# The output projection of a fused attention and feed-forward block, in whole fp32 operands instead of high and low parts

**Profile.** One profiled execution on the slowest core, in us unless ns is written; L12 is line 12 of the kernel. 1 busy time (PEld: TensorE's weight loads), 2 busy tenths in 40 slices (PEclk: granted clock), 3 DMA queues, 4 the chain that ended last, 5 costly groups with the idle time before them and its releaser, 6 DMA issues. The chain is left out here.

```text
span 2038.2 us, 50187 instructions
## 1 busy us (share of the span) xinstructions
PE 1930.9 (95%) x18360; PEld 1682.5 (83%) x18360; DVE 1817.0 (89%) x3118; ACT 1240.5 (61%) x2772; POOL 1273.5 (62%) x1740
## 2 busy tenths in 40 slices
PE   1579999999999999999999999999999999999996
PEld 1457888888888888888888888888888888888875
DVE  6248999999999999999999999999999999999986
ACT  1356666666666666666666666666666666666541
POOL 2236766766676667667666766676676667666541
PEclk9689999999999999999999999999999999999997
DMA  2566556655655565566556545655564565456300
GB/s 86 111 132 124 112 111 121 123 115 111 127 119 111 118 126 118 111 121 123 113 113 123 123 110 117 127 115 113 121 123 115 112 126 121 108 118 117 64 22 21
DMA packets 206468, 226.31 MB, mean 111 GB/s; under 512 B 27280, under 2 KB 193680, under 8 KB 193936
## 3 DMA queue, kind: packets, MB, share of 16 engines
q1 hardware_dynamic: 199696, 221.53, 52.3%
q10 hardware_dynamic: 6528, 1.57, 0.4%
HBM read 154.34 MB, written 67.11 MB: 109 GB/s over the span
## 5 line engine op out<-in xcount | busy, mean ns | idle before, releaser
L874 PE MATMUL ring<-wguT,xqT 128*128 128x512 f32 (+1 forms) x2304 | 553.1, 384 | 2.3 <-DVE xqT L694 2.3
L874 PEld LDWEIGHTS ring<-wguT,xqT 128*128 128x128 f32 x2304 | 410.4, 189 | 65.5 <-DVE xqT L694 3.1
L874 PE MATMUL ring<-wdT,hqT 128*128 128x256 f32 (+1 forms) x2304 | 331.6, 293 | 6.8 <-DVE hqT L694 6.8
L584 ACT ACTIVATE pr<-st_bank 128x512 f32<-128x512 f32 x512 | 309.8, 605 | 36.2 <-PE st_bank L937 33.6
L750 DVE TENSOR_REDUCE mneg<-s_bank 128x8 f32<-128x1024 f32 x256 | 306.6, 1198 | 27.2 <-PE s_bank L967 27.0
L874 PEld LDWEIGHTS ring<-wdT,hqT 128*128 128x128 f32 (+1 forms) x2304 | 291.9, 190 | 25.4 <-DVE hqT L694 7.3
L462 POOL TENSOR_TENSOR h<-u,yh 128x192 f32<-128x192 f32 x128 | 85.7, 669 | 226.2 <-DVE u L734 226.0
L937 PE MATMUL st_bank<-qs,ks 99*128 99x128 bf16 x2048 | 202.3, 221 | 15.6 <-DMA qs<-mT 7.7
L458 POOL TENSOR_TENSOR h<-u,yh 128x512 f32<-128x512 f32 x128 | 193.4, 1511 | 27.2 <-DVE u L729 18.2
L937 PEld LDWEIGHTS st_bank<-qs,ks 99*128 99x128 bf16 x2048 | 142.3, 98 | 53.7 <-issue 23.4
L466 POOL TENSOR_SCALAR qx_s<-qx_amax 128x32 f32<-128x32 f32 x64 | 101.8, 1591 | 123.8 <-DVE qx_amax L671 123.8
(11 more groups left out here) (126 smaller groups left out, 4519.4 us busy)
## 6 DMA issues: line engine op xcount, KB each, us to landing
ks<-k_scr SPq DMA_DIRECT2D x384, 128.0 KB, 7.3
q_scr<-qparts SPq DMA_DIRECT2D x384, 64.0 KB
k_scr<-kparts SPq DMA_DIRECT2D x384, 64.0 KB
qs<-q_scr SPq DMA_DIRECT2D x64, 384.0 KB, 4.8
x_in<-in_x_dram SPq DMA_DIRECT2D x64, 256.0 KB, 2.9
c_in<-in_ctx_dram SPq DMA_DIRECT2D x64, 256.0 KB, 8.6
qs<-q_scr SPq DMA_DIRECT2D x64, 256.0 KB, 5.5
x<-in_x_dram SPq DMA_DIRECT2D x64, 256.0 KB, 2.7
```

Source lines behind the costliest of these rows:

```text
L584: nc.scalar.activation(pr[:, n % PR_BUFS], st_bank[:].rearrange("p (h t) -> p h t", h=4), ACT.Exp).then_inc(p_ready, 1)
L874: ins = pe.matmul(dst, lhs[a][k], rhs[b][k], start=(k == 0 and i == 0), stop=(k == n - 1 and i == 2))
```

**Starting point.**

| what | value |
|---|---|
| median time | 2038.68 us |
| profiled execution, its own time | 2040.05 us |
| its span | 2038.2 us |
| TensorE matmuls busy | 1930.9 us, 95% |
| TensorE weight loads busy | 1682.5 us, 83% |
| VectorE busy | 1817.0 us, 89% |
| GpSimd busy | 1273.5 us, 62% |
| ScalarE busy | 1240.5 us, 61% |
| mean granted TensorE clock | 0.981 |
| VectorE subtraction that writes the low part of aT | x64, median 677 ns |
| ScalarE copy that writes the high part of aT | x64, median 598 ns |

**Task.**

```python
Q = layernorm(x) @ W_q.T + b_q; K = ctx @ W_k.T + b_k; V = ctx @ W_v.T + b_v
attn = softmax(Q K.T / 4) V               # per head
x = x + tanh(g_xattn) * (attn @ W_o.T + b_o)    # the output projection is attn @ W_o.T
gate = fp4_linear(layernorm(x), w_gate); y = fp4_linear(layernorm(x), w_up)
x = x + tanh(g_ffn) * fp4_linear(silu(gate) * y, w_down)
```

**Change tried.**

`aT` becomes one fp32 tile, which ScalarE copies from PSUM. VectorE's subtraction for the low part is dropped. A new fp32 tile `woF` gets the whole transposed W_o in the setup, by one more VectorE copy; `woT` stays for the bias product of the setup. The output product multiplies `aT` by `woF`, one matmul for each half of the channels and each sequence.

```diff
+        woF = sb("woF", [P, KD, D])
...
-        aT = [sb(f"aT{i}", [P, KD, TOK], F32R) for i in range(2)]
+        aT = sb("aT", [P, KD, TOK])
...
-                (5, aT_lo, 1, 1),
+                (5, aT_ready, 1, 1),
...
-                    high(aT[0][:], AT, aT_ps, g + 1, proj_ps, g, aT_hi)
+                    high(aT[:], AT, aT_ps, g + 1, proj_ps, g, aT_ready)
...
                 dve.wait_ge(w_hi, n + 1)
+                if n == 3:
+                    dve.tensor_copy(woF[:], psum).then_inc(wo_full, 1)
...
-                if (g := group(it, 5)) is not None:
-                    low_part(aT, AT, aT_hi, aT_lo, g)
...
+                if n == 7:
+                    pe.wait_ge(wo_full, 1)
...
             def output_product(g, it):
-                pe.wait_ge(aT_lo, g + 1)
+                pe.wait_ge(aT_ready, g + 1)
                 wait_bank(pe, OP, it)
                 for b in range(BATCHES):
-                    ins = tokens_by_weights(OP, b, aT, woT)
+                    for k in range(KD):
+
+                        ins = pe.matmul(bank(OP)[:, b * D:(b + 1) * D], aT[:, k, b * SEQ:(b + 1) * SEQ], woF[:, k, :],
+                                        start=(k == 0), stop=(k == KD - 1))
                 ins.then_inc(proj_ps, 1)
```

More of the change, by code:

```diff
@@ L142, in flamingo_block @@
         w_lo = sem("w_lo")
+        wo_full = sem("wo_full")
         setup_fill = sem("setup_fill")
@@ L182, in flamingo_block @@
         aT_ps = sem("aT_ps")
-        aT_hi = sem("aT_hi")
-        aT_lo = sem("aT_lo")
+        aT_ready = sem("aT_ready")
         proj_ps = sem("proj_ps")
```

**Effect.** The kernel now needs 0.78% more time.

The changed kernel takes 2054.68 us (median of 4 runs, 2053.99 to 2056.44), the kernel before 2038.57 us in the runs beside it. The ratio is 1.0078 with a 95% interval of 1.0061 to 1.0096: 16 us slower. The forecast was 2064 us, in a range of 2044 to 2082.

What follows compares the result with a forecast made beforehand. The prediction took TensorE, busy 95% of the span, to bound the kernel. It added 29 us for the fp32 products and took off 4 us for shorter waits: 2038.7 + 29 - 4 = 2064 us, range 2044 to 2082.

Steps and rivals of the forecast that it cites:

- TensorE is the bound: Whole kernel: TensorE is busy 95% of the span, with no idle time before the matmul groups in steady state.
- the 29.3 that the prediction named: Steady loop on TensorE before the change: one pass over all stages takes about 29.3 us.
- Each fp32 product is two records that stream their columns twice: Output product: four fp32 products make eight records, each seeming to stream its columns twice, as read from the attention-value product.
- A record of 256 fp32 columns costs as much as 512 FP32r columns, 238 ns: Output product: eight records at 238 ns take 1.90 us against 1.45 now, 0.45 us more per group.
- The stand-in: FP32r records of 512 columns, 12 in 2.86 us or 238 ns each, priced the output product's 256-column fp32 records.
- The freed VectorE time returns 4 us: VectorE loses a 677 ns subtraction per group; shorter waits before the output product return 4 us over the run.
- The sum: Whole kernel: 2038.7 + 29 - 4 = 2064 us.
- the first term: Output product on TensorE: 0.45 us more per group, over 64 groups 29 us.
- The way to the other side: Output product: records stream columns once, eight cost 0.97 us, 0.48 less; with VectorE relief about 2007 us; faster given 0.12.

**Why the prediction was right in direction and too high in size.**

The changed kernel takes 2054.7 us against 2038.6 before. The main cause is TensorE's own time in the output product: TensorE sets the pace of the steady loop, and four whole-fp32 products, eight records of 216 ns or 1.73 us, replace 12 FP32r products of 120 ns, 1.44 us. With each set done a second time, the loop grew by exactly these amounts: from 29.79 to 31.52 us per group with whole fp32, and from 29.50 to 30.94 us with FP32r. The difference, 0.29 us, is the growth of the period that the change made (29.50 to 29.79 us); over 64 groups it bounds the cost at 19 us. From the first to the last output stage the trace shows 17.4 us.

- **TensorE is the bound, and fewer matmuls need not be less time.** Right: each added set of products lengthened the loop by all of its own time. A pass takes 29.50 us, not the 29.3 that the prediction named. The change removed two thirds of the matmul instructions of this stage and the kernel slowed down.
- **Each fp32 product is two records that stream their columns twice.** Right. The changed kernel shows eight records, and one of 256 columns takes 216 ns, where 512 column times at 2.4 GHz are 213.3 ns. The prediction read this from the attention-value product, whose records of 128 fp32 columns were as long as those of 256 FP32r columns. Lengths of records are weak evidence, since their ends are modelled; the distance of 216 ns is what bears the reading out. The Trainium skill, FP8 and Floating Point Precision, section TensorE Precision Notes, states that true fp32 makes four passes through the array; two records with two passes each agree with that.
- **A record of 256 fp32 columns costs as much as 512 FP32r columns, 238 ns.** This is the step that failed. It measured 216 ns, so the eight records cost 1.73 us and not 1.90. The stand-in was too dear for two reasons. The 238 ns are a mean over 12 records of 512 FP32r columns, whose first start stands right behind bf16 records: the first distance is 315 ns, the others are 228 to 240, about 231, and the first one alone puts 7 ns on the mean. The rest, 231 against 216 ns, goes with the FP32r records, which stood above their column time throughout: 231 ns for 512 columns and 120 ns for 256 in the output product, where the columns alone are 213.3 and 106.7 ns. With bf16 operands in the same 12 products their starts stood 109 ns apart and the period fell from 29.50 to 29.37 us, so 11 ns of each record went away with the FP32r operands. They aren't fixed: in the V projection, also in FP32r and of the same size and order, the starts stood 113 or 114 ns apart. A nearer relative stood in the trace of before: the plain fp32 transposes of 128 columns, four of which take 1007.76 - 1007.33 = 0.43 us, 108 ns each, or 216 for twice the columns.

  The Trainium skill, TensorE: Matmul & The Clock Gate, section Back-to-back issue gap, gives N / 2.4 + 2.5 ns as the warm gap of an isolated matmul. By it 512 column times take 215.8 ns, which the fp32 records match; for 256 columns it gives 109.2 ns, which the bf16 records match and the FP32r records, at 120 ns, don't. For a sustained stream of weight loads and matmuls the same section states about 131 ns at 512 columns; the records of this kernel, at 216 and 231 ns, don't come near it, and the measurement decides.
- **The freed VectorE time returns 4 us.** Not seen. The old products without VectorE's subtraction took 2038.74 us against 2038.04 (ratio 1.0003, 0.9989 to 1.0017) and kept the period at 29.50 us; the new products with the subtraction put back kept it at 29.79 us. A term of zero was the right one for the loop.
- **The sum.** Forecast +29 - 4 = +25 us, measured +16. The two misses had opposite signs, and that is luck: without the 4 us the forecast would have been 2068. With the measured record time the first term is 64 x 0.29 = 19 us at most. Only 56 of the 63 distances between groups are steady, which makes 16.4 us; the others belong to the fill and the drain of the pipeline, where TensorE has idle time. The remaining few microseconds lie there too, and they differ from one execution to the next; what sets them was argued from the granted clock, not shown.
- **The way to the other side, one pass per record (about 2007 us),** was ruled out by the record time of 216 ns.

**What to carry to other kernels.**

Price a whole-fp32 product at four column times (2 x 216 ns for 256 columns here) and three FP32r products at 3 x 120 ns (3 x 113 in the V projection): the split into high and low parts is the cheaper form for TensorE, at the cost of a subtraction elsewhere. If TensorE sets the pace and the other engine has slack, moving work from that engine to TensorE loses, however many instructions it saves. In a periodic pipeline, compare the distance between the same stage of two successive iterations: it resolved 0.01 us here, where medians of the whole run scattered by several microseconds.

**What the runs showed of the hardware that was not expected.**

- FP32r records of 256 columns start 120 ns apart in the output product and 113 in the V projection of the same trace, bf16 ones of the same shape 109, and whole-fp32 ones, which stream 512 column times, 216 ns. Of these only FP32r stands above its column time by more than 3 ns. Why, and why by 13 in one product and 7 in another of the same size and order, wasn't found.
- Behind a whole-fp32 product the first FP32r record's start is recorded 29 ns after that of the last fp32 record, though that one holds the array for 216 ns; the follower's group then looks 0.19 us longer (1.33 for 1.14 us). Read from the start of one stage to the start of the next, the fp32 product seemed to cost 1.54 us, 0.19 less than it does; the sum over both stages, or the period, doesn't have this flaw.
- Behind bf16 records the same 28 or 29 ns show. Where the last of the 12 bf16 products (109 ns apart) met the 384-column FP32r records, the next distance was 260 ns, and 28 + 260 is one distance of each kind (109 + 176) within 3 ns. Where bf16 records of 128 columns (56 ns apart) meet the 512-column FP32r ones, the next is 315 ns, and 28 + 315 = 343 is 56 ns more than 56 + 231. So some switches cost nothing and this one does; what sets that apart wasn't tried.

What you need to do
Reproduce exactly the stretch of the material above that starts at the line with "Steps and rivals" and ends at the line with "- Each fp32", both included, and nothing else.

Output for this exercise
Steps and rivals of the forecast that it cites:

- TensorE is the bound: Whole kernel: TensorE is busy 95% of the span, with no idle time before the matmul groups in steady state.
- the 29.3 that the prediction named: Steady loop on TensorE before the change: one pass over all stages takes about 29.3 us.
- Each fp32 product is two records that stream their columns twice: Output product: four fp32 products make eight records, each seeming to stream its columns twice, as read from the attention-value product.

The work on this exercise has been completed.